“Tár” will stick with you

Tár (Cate Blanchett, Nina Hoss, Noémie Merlant, Mark Strong) – Katharine Hepburn, Meryl Streep, Cate Blanchett. We may have reached the time when Ms. Blanchett can be named the successor to the “best actress of her generation” list. With seven Oscar nominations, Blanchett is still far behind the other two. But her two statuettes puts her only one behind Meryl and two behind Kate. Her performance in Tár will certainly be nominated, and she is the frontrunner to win.

Lydia Táris the intense, driven, maniacal conductor of the Berlin Symphony. She is the greatest conductor of her era, a musician of substance who studied under and idolized Leonard Bernstein. She has fought all the battles a woman in a man’s profession needs to fight her way to the top. That journey has taken its toll. Behind that tough, confident, elitist persona is a woman on the brink.

Lydia has a child with her wife or partner, Sharon Goodnow (Nina Hoss), who also is the concertmaster of her orchestra. It’s love and nepotism and dependence and harassment. They are partners for sure, but there is increasingly a power imbalance. As Lydia heads toward the culmination of her career, the completion of the cycle of Gustav Mahler’s work, specifically his Symphony No. 5, she is reaching the brink.

Attuned as she is to music, she starts to hear menacing sounds. She follows a stranger, damaging her face. She fights with Sharon; fires her back-up conductor; denies her assistant, Francesca (Noémie Merlant), the promotion she deserves; and betrays her lead cellist by hand-picking a new, beautiful, young musician to solo with the orchestra in the accompanying piece to the Mahler Fifth Symphony. In the process, she tests her relationships with everyone.

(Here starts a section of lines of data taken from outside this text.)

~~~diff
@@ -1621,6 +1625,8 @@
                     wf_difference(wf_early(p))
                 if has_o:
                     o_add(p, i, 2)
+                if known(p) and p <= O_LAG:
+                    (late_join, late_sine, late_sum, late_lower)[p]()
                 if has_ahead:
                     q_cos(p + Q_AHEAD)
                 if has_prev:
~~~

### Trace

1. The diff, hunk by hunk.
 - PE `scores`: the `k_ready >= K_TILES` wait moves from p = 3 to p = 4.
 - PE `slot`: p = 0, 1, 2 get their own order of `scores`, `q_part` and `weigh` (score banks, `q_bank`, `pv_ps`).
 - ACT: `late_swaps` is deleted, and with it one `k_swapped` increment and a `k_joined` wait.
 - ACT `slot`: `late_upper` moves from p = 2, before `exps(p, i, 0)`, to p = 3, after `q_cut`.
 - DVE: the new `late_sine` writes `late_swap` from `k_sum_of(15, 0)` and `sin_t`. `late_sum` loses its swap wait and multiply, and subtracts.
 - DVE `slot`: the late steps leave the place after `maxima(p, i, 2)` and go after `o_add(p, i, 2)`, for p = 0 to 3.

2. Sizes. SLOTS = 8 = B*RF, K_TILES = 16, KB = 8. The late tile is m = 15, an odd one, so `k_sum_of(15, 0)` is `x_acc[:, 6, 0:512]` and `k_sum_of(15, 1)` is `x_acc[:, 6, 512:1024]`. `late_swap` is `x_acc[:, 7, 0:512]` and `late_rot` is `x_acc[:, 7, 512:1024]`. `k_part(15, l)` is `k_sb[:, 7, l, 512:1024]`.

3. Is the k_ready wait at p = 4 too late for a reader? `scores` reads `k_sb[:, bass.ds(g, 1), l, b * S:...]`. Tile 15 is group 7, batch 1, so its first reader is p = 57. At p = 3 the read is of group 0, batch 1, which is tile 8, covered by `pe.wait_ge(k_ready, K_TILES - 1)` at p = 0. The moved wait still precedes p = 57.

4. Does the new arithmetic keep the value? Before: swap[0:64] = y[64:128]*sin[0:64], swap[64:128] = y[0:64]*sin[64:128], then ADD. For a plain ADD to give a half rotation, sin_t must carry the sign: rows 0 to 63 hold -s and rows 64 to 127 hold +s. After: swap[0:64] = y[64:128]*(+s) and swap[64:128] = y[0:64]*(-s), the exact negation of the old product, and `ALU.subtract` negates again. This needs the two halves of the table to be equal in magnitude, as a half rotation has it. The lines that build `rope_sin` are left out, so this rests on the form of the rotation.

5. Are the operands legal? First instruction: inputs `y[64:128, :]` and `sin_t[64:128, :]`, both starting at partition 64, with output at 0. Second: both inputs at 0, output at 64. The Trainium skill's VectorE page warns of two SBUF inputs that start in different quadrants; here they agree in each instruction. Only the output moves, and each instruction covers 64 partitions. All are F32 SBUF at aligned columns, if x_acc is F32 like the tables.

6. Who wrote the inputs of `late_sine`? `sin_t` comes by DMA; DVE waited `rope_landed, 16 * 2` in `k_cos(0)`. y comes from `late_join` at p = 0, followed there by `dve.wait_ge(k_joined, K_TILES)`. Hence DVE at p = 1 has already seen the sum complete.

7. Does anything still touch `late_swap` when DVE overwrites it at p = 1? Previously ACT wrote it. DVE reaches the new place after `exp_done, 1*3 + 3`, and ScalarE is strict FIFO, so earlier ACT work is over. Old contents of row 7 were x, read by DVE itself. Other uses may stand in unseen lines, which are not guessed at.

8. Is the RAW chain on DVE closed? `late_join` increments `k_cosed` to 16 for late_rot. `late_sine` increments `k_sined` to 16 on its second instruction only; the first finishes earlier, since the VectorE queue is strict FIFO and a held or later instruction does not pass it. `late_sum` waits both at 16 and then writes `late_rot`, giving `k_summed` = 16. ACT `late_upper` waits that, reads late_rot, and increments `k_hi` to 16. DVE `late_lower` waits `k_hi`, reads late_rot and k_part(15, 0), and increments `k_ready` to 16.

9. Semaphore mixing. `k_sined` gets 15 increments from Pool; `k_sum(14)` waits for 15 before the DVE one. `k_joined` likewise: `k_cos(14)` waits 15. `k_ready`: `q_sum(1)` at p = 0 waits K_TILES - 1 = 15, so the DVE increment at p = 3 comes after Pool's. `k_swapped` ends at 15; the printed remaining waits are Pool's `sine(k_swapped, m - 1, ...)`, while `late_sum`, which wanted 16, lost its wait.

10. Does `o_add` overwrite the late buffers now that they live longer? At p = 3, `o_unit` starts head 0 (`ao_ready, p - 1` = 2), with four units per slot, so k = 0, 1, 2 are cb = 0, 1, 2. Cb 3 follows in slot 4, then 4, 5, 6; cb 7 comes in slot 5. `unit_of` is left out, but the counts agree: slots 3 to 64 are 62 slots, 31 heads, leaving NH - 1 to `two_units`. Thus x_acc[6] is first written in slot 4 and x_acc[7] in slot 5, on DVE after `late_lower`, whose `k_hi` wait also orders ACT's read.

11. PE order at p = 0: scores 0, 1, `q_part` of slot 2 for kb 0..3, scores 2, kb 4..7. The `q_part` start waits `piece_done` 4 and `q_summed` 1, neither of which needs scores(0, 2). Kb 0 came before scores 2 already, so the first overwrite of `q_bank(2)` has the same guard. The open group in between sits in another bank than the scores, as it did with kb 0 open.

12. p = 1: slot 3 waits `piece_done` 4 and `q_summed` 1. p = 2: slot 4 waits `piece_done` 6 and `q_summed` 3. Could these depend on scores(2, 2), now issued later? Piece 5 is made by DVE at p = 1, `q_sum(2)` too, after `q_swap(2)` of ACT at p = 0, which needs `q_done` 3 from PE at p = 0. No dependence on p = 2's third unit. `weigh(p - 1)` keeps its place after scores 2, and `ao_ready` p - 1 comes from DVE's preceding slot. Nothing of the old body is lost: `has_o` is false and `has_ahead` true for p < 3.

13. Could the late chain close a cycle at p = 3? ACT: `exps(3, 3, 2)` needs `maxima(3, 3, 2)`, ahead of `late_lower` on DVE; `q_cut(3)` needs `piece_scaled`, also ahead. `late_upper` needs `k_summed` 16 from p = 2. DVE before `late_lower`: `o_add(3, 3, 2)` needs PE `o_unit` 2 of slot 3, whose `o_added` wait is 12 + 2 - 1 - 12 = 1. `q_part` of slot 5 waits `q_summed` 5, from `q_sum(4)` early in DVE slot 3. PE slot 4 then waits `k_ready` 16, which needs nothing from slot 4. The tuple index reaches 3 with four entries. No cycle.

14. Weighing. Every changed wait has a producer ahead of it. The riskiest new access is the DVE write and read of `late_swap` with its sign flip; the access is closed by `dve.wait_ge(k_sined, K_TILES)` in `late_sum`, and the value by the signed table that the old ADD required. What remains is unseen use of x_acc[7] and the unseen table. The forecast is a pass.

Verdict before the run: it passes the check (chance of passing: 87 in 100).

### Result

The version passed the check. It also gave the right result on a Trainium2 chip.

(Spoiler Alert) Lydia is a manipulative, musical genius. She conducts with a physicality that defies description, willing the orchestra to new heights. But her lust for power and perfection ultimately leads to a breakdown and an inevitable descent.

Tár is a haunting, excruciating film with an unforgettable character. Blanchett is brilliant! To prepare, she learned to conduct, to command an orchestra, to learn fluent German, and get physically formidable. It’s the role of a lifetime for an actress whose performances from Blue Jasmine to Bandits to Elizabeth to Notes on a Scandal to The Aviator (as Hepburn) and even Thor create a body of work comparable to the best actresses of their generation.

It’s been 16 years since writer/director/actor Todd Field helmed a major film, Little Children, and over 20 years since his much heralded, five-time Oscar-nominated In the Bedroom. He wrote the Lydia Tár character specifically for Blanchett, and their collaboration is evident.

The film is a tough watch, an emotional experience. Blanchett is glorious!